= Your objective =
Your task is to reproduce exactly the lines that run from the beginning of the data through the line where "are written before" appears.

= Saved data entries =
------------
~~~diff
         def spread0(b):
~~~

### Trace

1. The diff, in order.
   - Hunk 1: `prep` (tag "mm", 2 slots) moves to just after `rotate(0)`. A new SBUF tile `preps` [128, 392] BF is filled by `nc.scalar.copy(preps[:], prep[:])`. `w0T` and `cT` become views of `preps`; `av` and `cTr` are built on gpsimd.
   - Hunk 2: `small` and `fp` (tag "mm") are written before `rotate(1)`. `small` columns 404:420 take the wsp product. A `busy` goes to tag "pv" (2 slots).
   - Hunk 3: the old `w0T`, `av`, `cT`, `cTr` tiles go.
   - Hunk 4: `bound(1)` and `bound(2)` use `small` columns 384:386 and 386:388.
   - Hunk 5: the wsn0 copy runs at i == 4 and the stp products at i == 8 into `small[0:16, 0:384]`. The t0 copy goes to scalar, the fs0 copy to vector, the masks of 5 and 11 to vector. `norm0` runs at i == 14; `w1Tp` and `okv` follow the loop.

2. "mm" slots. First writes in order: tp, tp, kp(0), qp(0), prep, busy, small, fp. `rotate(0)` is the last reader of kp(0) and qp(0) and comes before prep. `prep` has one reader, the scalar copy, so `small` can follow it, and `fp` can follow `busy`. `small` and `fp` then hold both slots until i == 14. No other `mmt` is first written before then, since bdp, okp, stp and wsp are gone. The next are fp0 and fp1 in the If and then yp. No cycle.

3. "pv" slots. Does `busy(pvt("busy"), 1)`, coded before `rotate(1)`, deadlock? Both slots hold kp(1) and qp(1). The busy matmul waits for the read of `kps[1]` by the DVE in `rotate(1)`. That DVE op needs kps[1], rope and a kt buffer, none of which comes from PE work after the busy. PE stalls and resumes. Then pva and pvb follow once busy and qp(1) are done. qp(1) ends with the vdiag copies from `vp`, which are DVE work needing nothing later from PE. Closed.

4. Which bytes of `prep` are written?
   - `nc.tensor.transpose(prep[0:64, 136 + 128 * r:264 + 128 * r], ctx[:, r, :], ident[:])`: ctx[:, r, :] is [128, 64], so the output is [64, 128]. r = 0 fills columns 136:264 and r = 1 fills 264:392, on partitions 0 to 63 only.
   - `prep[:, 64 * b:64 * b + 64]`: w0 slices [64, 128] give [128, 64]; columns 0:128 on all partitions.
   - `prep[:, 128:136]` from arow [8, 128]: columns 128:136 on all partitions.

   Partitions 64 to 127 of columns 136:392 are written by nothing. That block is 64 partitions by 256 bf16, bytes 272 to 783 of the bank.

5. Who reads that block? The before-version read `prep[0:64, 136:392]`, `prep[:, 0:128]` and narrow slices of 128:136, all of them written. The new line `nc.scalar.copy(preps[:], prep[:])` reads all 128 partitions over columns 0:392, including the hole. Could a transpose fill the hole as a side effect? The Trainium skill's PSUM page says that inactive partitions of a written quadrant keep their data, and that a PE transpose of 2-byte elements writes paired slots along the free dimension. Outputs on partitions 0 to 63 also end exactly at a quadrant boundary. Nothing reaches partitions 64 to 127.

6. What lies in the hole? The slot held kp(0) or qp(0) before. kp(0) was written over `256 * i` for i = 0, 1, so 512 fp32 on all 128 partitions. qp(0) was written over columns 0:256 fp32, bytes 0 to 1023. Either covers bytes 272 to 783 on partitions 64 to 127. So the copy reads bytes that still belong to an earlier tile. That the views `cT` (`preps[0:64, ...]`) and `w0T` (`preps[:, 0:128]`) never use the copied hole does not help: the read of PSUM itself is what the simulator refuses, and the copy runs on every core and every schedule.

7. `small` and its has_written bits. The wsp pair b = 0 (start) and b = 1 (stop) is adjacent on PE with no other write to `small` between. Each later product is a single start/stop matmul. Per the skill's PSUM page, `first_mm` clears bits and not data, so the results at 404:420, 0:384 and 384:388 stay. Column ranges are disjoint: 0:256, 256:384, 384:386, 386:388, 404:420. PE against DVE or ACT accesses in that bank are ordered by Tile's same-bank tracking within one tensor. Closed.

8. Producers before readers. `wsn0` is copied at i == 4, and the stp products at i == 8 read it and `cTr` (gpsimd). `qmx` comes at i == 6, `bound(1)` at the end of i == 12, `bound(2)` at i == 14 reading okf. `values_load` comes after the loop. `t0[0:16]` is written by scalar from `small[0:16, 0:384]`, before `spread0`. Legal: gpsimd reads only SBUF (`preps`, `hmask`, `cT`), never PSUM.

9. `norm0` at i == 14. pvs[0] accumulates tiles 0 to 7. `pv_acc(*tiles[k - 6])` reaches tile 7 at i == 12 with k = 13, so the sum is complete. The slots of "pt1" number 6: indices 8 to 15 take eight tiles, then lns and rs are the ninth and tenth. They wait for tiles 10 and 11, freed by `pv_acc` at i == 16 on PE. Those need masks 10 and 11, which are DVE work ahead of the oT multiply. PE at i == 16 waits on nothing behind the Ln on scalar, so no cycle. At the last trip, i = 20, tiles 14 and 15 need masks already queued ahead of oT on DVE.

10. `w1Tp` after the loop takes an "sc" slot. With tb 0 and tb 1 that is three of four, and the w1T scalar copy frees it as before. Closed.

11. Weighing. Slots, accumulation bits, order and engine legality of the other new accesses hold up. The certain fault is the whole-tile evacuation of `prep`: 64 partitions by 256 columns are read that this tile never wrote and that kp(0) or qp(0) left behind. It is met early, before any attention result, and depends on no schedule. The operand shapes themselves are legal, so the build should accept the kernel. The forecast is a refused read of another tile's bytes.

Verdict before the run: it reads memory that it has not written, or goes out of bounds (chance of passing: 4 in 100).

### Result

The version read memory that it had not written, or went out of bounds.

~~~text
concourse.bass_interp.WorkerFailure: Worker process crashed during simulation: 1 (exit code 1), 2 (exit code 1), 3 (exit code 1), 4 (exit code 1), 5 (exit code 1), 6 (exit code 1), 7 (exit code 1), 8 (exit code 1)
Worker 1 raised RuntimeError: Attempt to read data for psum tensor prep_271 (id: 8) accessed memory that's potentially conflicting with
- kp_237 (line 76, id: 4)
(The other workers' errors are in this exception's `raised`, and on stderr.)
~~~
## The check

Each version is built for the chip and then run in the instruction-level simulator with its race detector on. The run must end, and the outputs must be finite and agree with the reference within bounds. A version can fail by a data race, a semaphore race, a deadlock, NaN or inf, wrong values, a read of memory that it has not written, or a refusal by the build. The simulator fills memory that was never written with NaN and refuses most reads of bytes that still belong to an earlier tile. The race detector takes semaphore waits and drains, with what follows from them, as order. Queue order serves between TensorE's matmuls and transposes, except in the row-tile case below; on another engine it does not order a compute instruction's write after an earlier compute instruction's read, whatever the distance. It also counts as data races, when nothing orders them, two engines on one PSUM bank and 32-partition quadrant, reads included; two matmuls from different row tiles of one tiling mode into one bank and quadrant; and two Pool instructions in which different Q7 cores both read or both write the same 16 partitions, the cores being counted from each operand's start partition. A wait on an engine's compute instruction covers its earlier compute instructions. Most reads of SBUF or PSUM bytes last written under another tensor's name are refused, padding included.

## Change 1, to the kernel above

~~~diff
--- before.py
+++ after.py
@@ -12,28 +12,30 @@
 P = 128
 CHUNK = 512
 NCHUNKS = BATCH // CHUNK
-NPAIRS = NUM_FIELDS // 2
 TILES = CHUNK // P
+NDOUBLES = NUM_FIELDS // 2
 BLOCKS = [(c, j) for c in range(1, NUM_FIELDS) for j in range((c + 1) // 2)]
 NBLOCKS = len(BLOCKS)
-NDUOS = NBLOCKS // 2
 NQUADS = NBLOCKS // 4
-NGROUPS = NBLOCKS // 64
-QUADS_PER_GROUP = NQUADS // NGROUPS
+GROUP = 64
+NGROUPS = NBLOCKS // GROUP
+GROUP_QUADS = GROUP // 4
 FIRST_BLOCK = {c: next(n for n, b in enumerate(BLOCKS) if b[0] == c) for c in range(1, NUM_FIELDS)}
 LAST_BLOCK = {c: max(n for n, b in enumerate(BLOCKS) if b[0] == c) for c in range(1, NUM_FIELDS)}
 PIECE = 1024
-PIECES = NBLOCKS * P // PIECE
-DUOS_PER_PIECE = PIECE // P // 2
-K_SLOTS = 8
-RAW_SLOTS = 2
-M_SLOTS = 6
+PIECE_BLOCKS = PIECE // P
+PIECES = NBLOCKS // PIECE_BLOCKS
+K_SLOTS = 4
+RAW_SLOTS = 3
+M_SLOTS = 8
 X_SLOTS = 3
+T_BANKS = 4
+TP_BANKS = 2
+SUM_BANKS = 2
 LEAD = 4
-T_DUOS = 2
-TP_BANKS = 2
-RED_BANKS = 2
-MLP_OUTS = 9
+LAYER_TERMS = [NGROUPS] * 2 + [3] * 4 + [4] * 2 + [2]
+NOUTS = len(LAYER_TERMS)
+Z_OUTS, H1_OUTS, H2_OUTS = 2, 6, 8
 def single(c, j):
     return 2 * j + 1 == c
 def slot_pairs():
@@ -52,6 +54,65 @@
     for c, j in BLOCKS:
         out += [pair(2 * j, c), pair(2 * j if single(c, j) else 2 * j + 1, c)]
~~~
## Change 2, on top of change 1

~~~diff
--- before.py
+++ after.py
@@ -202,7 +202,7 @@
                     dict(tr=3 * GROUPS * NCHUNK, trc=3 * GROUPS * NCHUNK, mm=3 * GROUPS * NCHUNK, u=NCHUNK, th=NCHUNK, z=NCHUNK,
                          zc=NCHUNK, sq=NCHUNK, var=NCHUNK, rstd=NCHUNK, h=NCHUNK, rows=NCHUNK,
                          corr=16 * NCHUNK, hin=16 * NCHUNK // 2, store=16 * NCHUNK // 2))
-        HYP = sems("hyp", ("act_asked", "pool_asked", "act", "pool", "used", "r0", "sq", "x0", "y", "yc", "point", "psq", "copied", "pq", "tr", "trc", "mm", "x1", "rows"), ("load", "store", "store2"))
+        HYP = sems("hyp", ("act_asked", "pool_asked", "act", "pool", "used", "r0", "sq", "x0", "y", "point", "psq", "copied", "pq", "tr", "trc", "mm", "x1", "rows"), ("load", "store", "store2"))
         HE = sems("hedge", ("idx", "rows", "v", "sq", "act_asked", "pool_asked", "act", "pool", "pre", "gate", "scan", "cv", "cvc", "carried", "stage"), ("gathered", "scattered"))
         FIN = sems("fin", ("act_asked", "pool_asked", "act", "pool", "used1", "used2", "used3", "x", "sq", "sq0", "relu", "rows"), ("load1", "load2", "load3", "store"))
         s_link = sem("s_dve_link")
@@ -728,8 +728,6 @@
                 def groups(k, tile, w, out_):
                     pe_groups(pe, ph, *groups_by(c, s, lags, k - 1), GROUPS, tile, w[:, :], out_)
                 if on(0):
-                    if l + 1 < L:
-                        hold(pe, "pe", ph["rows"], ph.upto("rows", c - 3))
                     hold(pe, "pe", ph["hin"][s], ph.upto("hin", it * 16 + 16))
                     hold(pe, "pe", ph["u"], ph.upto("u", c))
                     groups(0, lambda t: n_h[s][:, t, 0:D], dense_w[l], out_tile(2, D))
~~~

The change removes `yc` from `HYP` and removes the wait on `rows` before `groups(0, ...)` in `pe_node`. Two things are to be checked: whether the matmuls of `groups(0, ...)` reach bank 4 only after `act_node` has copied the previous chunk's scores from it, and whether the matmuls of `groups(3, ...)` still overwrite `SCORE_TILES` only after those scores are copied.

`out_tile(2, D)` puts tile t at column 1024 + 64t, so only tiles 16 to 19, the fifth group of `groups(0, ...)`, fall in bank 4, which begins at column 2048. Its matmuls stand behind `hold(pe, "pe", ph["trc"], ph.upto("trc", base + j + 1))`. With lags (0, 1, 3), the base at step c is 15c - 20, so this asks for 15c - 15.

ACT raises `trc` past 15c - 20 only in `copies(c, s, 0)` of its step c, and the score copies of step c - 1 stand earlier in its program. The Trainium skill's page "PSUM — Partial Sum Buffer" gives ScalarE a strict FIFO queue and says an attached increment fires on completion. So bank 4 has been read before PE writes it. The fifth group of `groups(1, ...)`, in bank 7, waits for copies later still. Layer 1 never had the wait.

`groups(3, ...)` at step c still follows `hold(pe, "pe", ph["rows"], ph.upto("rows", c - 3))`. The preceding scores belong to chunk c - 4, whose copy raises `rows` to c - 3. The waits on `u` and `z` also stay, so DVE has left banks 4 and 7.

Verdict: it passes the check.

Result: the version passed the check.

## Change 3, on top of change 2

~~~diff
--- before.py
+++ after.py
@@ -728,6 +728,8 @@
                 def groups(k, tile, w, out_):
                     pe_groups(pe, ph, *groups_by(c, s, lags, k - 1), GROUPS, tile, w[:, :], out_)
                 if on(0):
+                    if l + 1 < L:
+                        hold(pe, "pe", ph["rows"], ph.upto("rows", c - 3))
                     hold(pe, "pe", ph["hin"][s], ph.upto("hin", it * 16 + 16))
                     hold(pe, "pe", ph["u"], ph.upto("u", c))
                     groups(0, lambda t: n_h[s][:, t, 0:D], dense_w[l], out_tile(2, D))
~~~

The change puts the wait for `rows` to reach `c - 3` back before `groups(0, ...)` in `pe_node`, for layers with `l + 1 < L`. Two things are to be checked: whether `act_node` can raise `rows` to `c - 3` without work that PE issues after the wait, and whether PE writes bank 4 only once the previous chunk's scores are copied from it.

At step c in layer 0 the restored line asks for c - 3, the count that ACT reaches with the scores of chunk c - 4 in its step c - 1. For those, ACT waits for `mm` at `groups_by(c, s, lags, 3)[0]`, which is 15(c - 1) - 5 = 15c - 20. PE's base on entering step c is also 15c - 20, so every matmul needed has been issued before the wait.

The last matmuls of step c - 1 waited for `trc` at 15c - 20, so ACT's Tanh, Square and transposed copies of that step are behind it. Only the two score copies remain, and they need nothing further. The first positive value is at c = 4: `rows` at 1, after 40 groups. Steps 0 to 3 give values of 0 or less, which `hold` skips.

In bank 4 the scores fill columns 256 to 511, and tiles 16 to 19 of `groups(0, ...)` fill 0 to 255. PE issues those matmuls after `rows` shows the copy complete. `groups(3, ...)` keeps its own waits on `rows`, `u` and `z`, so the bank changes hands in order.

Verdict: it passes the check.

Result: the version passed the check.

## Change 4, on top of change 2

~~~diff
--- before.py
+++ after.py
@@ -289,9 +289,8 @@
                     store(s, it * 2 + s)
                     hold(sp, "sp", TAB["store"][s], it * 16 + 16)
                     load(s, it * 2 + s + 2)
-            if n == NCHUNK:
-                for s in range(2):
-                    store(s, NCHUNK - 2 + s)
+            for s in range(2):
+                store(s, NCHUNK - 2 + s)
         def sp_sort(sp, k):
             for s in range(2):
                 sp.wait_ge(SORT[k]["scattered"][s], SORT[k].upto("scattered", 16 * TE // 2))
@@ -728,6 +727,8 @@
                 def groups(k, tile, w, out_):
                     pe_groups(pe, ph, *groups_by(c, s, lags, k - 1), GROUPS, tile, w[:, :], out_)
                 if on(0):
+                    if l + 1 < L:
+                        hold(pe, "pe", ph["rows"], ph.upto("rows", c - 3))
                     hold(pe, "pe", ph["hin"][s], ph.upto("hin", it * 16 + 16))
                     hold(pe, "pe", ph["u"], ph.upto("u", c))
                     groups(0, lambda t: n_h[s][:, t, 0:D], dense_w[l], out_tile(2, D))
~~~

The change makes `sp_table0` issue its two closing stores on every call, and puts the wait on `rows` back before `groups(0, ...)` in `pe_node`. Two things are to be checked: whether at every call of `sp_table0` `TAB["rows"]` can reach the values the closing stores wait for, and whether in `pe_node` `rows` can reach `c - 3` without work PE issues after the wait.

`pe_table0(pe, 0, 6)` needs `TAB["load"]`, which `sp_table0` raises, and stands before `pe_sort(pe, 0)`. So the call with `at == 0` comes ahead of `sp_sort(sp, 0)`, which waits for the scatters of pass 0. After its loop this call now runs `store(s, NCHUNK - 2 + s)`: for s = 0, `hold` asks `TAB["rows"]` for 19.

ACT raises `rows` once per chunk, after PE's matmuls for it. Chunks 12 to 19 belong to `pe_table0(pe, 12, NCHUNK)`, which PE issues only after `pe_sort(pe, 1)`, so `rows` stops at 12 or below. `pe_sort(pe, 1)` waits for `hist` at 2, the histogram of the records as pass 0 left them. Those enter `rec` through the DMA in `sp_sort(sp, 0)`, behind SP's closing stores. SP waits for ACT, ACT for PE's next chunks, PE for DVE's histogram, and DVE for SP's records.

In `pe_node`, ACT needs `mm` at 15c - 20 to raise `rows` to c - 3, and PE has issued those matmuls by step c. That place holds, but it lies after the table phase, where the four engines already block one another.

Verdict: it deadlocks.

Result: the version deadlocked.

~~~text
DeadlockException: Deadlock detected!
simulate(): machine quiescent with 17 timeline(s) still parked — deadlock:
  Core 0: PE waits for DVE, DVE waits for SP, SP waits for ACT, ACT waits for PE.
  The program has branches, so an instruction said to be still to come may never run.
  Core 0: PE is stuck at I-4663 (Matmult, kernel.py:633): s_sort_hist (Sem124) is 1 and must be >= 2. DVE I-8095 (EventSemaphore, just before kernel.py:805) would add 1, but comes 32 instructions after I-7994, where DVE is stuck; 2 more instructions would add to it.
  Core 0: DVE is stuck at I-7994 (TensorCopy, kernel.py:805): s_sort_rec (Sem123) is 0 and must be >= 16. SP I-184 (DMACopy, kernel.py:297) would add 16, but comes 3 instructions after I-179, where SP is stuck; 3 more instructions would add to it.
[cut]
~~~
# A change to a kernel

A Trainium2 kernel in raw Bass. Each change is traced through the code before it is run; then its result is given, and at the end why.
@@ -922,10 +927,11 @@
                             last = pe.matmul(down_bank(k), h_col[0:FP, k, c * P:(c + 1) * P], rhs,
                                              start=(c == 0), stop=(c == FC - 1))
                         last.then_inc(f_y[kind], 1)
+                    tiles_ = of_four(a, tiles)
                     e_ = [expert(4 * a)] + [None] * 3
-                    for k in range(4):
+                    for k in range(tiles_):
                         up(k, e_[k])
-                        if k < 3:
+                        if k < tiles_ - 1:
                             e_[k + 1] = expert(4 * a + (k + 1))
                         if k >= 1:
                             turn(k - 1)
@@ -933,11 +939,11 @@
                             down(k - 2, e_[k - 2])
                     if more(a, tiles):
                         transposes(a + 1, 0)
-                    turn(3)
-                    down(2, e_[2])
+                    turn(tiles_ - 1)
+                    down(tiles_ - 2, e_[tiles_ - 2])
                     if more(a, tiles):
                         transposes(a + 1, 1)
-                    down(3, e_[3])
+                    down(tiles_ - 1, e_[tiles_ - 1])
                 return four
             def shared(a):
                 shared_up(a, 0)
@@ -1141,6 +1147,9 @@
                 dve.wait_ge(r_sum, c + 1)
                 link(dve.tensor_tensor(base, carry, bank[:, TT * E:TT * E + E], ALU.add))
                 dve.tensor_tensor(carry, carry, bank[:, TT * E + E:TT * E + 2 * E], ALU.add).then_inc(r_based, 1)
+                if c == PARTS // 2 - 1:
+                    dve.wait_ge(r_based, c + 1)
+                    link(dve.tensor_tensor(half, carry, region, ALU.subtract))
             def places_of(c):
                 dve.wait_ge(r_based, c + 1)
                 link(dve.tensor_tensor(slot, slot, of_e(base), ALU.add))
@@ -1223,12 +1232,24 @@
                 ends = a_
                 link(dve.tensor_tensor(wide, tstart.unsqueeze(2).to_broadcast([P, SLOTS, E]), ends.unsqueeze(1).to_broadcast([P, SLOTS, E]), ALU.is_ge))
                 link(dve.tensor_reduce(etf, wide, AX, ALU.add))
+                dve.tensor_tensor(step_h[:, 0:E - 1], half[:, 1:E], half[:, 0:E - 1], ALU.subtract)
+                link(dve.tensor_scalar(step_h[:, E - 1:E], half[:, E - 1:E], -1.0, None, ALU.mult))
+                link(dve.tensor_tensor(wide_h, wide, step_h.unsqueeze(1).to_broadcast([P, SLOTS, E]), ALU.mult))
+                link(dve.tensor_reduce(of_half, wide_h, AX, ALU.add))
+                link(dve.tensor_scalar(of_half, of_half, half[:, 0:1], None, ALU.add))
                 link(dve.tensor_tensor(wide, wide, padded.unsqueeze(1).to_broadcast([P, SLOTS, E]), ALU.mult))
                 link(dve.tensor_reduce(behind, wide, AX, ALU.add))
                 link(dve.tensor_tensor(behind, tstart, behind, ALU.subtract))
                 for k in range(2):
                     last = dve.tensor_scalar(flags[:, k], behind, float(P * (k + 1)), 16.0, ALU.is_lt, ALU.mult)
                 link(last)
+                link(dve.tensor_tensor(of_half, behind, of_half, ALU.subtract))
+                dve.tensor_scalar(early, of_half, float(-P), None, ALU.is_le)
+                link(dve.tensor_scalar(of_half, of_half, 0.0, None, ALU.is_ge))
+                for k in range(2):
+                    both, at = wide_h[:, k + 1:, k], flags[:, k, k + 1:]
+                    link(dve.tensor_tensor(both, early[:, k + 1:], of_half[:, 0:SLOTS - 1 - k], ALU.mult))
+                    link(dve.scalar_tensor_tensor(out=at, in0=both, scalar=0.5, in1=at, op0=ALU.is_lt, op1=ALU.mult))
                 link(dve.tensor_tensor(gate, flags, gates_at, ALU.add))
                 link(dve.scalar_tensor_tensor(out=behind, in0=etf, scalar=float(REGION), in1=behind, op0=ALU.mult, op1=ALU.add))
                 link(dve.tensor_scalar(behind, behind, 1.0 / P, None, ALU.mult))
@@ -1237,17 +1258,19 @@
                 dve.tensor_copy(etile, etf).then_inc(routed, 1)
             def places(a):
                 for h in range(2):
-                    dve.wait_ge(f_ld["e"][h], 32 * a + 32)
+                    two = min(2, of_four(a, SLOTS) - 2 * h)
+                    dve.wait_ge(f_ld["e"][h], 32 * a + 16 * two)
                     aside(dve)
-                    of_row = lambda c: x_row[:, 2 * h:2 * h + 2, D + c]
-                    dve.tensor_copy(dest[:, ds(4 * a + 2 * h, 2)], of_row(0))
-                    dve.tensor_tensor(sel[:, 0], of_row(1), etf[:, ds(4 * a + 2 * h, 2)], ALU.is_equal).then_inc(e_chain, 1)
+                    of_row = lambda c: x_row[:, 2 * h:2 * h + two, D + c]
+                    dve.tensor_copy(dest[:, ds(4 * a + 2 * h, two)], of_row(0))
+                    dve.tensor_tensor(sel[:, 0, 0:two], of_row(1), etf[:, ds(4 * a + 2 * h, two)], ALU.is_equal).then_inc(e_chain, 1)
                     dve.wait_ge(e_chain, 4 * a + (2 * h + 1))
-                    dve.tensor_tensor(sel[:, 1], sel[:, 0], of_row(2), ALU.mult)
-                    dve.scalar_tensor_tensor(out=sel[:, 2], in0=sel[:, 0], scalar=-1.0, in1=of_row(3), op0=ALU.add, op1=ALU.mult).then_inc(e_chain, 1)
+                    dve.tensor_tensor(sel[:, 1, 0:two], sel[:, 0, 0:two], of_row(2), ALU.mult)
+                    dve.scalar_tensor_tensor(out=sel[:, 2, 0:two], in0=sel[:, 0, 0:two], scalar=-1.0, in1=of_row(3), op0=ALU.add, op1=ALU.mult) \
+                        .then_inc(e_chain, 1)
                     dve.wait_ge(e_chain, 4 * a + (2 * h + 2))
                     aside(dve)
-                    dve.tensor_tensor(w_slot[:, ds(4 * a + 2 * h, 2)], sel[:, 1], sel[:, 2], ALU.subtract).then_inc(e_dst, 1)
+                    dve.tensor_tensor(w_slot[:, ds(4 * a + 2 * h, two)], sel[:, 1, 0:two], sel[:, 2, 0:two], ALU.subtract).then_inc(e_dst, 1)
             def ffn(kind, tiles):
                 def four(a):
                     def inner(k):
------------
= Answer box =
~~~diff
         def spread0(b):
~~~

### Trace

1. The diff, in order.
   - Hunk 1: `prep` (tag "mm", 2 slots) moves to just after `rotate(0)`. A new SBUF tile `preps` [128, 392] BF is filled by `nc.scalar.copy(preps[:], prep[:])`. `w0T` and `cT` become views of `preps`; `av` and `cTr` are built on gpsimd.
   - Hunk 2: `small` and `fp` (tag "mm") are written before `rotate(1)`. `small` columns 404:420 take the wsp product. A `busy` goes to tag "pv" (2 slots).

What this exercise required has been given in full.